Doubtless, then, I have felt quite wistful, as though a specter in the land of the living, being in a place where religious fervor, it seems, is a thing of the past, a trifling for many, to be hidden away in the opaque corners of centuries-old cathedrals that are more expensive tourist destinations than liberating homes of worship these days. Indeed, I have yet to see anyone pray, outside of the Easter service which I attended in Cambridge - for such an ecstatic moment in verily a grand church, would you believe that it was only attended by at most three dozen spirited ones. The people of England, and Europe in general, have, it is my hope, only locked away the Word, relegating it to the quiet vault of their hearts. May it be taken out in the sudden pause before mealtimes and in the still crisp mornings and cool, silent nights. There is still hope for a revival in this place, for faith to rise like that splendid sun every morning. God would love to rescue them, to deliver them in this day, it is certain.

I wonder what Londoners think, if anything at all, about their police state which, like a vine in the shadows, has taken root in all corners of daily life, from the terrorist notifications in the underground, which implore Londoners to report all things suspicious, to the pair of dogs which eagerly stroll through Euston. What makes this all the more incredible is the fact that even the United States, the indomitable nemesis of the fledgling, rebel order, doesn't dare bombard its citizens with such fear mongering these days, especially with Obama in office; maybe we've grown wise in these past few years to the dubious returns of surrendering civil liberties to the state, of having our bags checked everywhere - London Eye; Hairspray; and The Royal Opera House check bags in London while the museums do not; somehow, that doesn't add up for me.

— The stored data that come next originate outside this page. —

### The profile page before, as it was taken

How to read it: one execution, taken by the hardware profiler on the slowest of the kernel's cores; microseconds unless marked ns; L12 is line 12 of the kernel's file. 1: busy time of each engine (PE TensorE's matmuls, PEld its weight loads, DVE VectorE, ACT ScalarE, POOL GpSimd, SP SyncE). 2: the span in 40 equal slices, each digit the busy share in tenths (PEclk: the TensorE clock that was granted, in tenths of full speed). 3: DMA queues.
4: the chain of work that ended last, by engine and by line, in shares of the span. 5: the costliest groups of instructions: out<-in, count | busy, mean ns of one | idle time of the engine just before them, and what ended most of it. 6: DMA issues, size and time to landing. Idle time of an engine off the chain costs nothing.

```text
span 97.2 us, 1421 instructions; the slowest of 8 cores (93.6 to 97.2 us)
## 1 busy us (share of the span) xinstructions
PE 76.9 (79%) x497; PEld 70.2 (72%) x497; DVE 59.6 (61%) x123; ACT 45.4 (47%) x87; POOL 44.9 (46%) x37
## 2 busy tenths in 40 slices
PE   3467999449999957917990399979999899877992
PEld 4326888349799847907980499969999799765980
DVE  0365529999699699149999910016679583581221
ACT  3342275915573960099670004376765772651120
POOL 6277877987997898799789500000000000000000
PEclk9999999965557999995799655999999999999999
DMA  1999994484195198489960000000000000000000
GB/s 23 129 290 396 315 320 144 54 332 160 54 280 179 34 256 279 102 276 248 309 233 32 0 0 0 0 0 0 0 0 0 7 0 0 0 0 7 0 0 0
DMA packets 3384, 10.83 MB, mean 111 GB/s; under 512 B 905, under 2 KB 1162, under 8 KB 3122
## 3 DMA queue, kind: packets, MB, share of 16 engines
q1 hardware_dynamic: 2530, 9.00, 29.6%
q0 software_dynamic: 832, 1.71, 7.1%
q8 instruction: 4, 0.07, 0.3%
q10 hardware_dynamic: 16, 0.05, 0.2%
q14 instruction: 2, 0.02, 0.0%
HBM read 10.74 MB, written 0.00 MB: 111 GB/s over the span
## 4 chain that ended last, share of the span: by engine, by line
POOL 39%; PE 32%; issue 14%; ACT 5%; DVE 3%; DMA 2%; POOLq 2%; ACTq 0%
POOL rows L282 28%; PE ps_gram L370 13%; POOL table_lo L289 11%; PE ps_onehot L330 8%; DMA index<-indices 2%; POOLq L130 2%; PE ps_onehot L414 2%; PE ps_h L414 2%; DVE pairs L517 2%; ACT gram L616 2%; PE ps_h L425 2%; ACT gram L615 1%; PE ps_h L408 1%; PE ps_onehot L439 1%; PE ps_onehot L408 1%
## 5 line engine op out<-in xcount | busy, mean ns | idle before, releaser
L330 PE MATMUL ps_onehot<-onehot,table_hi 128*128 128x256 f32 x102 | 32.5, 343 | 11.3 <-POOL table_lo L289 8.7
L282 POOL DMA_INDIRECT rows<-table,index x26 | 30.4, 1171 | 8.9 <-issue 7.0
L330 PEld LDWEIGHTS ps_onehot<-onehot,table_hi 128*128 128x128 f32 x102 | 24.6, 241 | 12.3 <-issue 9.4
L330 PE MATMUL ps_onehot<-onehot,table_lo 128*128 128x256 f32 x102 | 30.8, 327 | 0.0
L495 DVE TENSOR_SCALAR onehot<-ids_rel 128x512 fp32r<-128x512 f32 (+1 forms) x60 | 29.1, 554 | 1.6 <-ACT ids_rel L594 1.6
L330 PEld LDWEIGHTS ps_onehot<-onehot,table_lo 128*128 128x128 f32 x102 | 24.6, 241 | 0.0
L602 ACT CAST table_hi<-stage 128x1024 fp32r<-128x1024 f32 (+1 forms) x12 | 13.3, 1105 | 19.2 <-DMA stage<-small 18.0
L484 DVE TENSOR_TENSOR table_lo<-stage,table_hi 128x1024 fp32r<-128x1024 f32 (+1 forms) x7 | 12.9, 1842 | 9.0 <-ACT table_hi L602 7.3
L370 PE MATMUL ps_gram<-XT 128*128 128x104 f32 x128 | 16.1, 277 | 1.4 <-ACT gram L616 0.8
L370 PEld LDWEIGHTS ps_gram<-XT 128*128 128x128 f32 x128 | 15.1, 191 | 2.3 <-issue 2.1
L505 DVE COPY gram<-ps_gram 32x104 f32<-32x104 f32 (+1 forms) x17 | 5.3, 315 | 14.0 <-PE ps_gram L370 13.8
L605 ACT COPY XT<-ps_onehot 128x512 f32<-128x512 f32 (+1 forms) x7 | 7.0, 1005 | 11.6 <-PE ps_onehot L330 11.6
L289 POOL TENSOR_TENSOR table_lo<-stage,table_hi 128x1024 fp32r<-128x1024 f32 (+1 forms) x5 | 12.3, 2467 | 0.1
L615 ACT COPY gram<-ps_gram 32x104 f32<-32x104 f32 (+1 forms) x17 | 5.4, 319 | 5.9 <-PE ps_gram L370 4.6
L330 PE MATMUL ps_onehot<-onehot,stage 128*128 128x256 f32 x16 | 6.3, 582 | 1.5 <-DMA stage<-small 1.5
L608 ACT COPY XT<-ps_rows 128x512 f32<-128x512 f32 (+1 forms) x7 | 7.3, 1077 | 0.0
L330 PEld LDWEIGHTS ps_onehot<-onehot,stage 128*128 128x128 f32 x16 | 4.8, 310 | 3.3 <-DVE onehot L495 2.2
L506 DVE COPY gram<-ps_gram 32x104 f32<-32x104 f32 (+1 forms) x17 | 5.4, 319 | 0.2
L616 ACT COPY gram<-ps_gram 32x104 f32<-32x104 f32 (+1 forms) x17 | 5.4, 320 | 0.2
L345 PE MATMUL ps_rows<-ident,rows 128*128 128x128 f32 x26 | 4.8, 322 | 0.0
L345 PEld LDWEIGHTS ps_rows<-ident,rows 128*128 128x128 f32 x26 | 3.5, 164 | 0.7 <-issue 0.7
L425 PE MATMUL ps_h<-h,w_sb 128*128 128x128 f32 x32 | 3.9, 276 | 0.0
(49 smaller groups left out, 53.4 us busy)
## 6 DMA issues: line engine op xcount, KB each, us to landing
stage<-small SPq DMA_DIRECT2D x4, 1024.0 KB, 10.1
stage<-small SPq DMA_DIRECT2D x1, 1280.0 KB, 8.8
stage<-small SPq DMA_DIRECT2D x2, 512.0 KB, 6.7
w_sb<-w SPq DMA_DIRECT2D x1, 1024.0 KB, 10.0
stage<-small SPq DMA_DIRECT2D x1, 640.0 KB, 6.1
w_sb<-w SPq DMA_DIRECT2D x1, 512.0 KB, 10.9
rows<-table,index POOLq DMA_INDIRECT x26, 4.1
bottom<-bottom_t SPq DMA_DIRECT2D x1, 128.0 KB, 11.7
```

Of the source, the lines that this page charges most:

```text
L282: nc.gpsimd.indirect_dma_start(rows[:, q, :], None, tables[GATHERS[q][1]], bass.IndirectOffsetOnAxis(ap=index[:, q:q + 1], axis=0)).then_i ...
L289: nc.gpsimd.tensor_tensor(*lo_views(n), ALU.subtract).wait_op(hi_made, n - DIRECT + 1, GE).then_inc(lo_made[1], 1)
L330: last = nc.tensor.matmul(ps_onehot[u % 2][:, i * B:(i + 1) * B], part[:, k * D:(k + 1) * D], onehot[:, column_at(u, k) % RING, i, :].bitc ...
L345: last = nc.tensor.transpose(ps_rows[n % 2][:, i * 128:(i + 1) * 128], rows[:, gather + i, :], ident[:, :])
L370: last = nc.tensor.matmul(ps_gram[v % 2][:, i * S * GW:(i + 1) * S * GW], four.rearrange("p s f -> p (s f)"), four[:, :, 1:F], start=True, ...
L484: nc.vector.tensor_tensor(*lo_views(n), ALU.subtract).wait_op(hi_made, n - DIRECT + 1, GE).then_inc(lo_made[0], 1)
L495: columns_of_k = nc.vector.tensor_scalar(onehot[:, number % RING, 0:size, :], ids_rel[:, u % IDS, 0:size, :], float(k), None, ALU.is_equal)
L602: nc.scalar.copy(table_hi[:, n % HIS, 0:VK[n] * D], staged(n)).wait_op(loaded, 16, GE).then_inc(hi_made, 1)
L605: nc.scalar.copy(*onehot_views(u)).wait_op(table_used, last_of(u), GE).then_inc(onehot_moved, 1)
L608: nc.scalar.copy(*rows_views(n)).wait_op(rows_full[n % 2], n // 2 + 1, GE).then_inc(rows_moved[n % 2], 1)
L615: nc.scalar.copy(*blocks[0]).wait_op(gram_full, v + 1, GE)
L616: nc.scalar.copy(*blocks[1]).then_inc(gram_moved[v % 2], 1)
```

I'm in a majestic bookshop on New Street in Birmingham, and certainly to confirm my suspicions, there are just as many books on the death of Christianity in Britain as there are books which attempt to murder Christianity everywhere. I did find, however, a nice biography on John Wesley by Roy Hattersley and The Screwtape Letters by C.S. Lewis. I may pick up the former.

Lunch with Sally was pleasant and mirthful. We dined at a French restaurant nearby New Street - yes, Birmingham is a cultural capitol! Sally and I both tried their omelette, while her boyfriend had the fish, without chips. Conversation was light, the levity was there and so was our reminiscing about those fleeting moments during our first year in Hong Kong; it is amazing how friendships can resume so suddenly with a smile. On their recommendation, I am on my way to Warwick Castle - they also suggested that I visit Cadbury World, but they cannot take on additional visitors at the moment, the tourist office staff informed me, much to my disappointment!

Visiting Warwick Castle really made for a great day out. The castle, parts of which were established by William the Conquerer in 1068, is as much a kitschy tourist trap as a meticulous preservation of history, at times a sillier version of Ocean Park while at others a dignified dedication to a most glorious, inexorably English past. The castle caters to all visitors; and not surprisingly, that which delighted all audiences was a giant trebuchet siege engine, which for the five p.m. performance hurled a fireball high and far into the air - fantastic! Taliban beware!

15.4.09
I'm leaving on a jet plane this evening; don't know when I'll be back in England again. I'll miss this quirky, yet endearing place; and that I shall miss Irene and Tom who so generously welcomed me into their home, fed me, and suffered my use of their toilet and shower goes without saying. I'm grateful for God's many blessings on this trip.

On the itinerary today is a trip to John Wesley's home, followed by a visit to the Imperial War Museum. Already this morning I picked up a tube of Oilatum, a week late perhaps, which Teri recommended I use to treat this obstinate, dermal weakness of mine - I'm happy to report that my skin has stopped crying.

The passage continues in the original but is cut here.